Random fractal Cantor superlattice with four mixed gap generators optimized by a GA for a single pass band surrounded by two stop bands in the near-IR. (a) Fractal growth and superlattice structure. (b) Simulated scattering magnitudes at normal incidence. (Online version in colour.)

The final example extends the pass band filter to a multi-spectral function with two pass bands surrounded by three stop bands in the near-IR. In the cost function, five pass frequencies are specified for each of two bands from 1.18 to 1.22 µm and from 1.38 to 1.42 µm, six stop frequencies are specified for the bands from 1 to 1.1 µm and from 1.5 to 1.6 µm, and five stop frequencies are specified from 1.28 to 1.32 µm. The GA optimized a four-stage Cantor bar with two single-gap generators. The generator gap sizes could vary from 0.02 to 0.12, and the total thickness was allowed to range from 5 to 20 µm. After evolving a population of 32 members over 1000 generations, the GA converged to the superlattice shown in figure 10a. The optimized generator gap sizes for this Cantor bar are g0 = 0.071 and g1 = 0.119, and the total superlattice thickness is 9.35 µm. The line segments in stage 4 of the optimized Cantor bar are replaced by a-Si, whereas the gaps are replaced by SiO2. Interestingly, the optimized generator assignment is uniform for each stage, with generator 1 assigned to every bar in stages 0 and 2 and generator 0 assigned to every bar in stages 1 and 3. Hence, the superlattice shown in figure 10a has a somewhat regular shape similar to that of the deterministic Cantor bar. The simulated scattering coefficients show that pass bands and stop bands have the desired high transmission and reflection magnitudes, respectively. However, there is a narrow transmission peak in the shortest wavelength stop band that slipped in between the sampling frequencies. Nevertheless, this superlattice shows that the multi-generator Cantor bar can be exploited by the GA to achieve even complex filter functions.

Figure 10.

Multi-spectral random fractal Cantor superlattice optimized by a GA for two pass bands surrounded by three stop bands in the near-IR. (a) Fractal growth and superlattice structure. (b) Simulated scattering magnitudes at normal incidence. (Online version in colour.)

Conclusion

While superlattices in Nature that give rise to broadband reflectivity have been classified as having various ordered and chaotic (i.e. random) structures, it is believed that the underlying order should arise from fractal geometry. Random fractals are useful for exploring the space between the ordered and chaotic extremes, because the variability in the fractal can be limited by the number and variety of generators used in its construction.
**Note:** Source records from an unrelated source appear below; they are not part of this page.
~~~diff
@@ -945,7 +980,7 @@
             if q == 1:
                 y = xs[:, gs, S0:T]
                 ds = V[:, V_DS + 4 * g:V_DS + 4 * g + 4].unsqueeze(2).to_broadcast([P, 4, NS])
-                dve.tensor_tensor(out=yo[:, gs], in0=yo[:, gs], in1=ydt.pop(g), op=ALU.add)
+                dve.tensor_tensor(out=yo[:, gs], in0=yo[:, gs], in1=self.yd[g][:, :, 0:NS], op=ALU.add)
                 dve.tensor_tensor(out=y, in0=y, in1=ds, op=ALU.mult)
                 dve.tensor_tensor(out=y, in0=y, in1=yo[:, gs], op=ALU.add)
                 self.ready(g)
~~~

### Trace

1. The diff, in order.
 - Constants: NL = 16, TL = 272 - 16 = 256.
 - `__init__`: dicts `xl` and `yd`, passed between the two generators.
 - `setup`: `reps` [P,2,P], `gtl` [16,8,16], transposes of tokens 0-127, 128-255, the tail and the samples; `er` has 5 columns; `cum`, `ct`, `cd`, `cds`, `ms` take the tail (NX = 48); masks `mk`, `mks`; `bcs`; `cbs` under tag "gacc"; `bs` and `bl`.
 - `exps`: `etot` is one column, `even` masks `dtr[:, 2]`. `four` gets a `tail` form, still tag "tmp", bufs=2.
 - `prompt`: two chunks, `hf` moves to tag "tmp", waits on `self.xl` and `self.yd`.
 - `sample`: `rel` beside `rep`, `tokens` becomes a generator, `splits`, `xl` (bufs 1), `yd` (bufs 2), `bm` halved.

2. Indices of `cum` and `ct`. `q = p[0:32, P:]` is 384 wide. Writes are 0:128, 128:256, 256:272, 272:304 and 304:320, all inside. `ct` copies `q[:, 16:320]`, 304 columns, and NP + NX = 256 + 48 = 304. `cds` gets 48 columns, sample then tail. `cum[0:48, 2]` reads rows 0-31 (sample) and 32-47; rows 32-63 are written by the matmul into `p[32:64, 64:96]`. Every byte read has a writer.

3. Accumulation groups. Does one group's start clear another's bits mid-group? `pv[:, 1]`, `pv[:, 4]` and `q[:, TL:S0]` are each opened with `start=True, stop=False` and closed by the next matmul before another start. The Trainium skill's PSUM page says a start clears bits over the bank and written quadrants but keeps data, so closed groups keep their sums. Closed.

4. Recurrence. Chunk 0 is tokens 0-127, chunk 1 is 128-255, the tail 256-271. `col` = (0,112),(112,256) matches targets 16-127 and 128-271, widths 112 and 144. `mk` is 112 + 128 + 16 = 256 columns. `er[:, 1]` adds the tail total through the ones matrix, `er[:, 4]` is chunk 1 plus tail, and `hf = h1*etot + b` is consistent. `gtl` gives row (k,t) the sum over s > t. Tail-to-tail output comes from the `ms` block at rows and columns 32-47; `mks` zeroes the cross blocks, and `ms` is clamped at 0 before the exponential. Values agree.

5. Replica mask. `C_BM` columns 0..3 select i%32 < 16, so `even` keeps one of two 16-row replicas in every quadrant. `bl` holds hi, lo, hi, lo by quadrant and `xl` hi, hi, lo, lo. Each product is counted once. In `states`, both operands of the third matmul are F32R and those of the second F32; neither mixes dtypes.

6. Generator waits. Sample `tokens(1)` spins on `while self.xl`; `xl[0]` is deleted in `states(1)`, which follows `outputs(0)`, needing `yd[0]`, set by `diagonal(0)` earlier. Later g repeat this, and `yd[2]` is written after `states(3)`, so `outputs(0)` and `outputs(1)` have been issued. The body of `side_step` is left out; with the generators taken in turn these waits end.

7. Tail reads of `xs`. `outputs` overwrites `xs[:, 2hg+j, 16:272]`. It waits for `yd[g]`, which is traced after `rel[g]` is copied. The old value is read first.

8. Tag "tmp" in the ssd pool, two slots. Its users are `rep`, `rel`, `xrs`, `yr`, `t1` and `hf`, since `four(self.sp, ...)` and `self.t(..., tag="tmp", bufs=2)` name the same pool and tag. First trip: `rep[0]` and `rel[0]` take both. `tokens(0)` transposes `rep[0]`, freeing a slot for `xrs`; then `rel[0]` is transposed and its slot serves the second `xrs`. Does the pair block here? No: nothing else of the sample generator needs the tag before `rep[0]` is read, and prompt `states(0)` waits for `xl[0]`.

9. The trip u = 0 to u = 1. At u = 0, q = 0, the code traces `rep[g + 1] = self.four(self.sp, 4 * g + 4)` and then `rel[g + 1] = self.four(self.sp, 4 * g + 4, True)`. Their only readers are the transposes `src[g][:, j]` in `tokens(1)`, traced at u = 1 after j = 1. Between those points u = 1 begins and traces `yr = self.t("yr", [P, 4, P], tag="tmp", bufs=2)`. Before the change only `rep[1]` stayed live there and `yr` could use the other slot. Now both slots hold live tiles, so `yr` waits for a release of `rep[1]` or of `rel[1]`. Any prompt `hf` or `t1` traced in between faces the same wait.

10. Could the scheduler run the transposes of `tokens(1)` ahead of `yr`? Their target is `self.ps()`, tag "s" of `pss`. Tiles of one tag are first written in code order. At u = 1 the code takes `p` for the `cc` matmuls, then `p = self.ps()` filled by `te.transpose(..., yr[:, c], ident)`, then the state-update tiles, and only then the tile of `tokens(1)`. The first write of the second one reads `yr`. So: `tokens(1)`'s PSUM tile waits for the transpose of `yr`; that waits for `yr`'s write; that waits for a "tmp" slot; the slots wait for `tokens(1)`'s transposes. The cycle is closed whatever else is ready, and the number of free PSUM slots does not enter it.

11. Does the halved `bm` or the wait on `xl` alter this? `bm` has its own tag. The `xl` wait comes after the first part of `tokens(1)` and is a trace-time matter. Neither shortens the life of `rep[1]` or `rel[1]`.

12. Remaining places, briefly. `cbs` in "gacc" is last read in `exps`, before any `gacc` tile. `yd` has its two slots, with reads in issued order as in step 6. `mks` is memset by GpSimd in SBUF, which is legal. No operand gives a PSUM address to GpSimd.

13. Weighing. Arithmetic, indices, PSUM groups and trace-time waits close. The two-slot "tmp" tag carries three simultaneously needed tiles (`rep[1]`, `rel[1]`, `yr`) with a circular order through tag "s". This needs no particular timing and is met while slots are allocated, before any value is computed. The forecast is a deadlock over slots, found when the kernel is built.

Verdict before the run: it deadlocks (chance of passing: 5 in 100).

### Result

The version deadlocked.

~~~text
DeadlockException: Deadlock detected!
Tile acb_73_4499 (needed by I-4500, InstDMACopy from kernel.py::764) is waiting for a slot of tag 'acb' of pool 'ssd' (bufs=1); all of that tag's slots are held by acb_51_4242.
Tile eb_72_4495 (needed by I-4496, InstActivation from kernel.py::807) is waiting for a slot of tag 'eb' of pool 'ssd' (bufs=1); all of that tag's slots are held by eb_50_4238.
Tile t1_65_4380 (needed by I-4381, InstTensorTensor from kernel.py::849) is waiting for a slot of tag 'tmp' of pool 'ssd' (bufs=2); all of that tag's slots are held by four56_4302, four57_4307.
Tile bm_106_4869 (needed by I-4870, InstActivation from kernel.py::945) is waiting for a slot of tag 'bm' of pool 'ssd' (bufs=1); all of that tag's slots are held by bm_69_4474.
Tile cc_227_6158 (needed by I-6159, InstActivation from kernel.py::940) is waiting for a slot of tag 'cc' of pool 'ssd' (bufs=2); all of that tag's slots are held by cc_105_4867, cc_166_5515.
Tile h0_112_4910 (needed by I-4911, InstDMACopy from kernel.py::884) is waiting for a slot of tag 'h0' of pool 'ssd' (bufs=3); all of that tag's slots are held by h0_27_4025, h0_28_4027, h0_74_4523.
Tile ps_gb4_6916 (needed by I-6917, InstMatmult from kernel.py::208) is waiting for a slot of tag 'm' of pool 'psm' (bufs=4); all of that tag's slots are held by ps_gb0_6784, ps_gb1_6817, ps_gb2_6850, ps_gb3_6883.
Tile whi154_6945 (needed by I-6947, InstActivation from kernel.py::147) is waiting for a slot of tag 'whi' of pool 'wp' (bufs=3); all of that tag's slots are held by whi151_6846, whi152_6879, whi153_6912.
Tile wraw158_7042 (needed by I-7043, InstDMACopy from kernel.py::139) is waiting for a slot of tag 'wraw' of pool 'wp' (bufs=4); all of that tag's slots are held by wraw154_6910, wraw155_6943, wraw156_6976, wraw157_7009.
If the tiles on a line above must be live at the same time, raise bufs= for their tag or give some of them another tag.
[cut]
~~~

We successfully employed a GA to evolve multi-generator Cantor bar superlattices that mimic the broadband filter functionality found in Nature. Among the broadband reflector and multi-spectral filter designs presented, the GA evolved structures that were highly ordered and ones that appeared chaotic. Further design flexibility of the multi-generator Cantor superlattice synthesis method was demonstrated by evolving more complex examples that had single and dual pass bands surrounded by stop bands.